Tシャツにパンツルックのラフな格好だが「ドレスコードの店に行くわけじゃあるまい」エアコン対策のカーディガンだけ羽織るとそのままフロントへ降りて行った。


フロントには魚念がやはりラフな格好で迎えに来ていて、外にはタクシーが待たせてあるというので素直に乗り込むと魚念の行きつけという大衆割烹のお店へ連れて行ってくれた。

流石にガブガブと大酒を飲むわけにはいかないがビールを頼んで料理を楽しむと昔ばなしに花が咲いた。

話は今朝まで居た高知の旅の話になり、宇野 宙子との関係についての話もした。

「それじゃ、宙子さんとは会ったこともないんですか?」

「そうやなあ、直接はあったことも話したこともないな」

「それだけでドナーの確認に東京まで来たんですか?」

魚念は空子がドナーの申し出をしてくれた時に、空子と宙子の関係性に医師としては少し期待していたのだが落胆している様子だった。
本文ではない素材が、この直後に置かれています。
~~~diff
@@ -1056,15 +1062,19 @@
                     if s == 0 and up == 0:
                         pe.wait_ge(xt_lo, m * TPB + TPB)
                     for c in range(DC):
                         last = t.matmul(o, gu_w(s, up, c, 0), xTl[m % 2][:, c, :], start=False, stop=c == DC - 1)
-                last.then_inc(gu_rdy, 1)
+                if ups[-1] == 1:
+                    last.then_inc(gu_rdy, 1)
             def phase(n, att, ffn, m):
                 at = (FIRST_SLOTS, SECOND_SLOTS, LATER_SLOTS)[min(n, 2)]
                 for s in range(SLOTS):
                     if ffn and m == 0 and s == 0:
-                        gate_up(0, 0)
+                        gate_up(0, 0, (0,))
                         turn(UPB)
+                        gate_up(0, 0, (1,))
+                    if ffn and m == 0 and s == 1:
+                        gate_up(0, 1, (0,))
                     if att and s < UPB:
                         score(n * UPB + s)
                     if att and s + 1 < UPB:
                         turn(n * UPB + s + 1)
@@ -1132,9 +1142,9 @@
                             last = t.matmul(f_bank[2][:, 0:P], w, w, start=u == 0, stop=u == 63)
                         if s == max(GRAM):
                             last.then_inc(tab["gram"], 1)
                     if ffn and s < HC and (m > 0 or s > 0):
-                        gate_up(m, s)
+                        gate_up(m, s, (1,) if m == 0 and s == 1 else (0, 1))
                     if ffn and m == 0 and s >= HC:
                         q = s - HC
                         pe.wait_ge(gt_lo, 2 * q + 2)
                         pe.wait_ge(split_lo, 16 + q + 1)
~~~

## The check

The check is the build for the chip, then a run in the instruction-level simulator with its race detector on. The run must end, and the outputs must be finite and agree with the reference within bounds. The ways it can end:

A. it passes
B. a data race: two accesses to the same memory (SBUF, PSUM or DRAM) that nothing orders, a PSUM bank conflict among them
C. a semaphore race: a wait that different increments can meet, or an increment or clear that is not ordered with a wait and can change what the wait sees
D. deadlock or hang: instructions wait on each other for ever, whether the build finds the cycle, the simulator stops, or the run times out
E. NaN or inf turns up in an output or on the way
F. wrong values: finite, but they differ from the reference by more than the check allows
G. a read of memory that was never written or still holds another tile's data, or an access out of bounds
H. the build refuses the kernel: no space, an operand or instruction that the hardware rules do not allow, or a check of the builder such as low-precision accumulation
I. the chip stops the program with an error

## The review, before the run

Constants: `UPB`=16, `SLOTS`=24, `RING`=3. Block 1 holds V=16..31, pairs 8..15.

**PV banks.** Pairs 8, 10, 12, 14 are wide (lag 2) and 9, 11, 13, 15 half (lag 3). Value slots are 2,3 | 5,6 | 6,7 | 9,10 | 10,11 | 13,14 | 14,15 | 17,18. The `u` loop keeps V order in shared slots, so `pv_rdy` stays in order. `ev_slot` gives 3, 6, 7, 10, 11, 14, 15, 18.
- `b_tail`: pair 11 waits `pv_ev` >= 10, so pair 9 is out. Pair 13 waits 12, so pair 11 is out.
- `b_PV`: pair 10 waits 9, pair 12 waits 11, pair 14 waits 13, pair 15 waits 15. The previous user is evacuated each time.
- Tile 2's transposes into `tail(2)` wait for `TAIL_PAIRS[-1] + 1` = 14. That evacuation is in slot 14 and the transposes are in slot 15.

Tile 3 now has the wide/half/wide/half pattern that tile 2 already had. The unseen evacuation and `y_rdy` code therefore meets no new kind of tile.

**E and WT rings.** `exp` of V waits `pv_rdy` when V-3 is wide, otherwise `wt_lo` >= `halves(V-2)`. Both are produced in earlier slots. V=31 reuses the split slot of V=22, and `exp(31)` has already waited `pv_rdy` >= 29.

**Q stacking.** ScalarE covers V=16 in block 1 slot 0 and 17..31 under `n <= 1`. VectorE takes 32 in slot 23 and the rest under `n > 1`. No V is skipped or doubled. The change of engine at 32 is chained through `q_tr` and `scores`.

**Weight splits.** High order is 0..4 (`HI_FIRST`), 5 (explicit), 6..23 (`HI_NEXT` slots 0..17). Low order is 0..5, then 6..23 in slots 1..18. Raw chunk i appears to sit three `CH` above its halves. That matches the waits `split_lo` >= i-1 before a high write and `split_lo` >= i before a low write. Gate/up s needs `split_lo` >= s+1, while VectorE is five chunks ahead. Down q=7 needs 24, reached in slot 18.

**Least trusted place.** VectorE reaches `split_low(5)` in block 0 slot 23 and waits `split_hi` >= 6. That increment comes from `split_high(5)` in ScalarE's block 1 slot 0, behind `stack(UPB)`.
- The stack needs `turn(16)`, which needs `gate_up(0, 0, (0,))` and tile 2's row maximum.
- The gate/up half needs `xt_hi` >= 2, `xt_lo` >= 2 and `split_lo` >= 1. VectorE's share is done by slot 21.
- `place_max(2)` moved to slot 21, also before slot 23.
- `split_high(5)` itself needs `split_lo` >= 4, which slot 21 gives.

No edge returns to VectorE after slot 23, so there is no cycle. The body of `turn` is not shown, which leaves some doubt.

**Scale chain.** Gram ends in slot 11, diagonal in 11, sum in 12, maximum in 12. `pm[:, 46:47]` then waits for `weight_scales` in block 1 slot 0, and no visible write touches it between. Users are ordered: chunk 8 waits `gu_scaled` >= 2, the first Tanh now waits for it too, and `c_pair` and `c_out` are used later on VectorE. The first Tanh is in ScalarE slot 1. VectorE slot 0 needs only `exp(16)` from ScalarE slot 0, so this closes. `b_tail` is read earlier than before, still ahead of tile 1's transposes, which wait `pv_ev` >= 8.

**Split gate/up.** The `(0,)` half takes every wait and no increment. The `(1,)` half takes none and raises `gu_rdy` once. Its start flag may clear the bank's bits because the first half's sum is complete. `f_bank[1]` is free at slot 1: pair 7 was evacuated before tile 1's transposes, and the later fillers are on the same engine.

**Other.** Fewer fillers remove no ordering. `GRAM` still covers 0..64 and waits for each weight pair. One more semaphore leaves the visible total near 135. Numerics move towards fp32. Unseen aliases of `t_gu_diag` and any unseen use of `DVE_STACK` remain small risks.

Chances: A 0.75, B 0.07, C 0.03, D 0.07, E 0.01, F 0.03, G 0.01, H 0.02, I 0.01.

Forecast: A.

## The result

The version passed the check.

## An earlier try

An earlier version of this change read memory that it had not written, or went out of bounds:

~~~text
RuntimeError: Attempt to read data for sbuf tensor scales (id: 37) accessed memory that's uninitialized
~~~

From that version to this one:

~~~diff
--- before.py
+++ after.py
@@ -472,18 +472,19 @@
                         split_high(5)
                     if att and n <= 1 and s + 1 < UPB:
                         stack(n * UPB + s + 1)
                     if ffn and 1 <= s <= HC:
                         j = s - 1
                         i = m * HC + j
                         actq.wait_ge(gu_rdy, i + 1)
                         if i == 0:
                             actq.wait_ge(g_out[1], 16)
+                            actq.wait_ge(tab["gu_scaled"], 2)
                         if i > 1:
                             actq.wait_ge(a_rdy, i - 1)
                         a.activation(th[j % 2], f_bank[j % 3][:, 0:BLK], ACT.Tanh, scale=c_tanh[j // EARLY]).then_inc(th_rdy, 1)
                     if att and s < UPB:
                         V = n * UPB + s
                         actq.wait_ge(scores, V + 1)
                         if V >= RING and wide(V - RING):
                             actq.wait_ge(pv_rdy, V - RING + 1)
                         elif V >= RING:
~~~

「期待させていたかもしれんが、実際には赤の他人や。でも、どうしても気なってな」

「いいえ、クー先輩らしいと思います。それにほんの少しでも母数が増えれば、増えた分だけドナーが見つかる確率は上がりますから」

・・・


「すまんなあ、ごちそうになってしまって」

「いいえ、あの頃の僕は医者と言っても研修医で大したお金も持っておらず、クー先輩にはいろいろ奢ってもらいましたから。今日は恩返しができてうれしいです」

「明日の夕方は今日と同じ時間に行けばええか?」

「はい、それまでには確認が取れていると思います」

「わかった、それじゃ、その時間に行くわ」


店を出ると魚念は家が別方向という事で、空子は一人で迎えのタクシーに乗り込むと滞在先のホテルに帰っていった。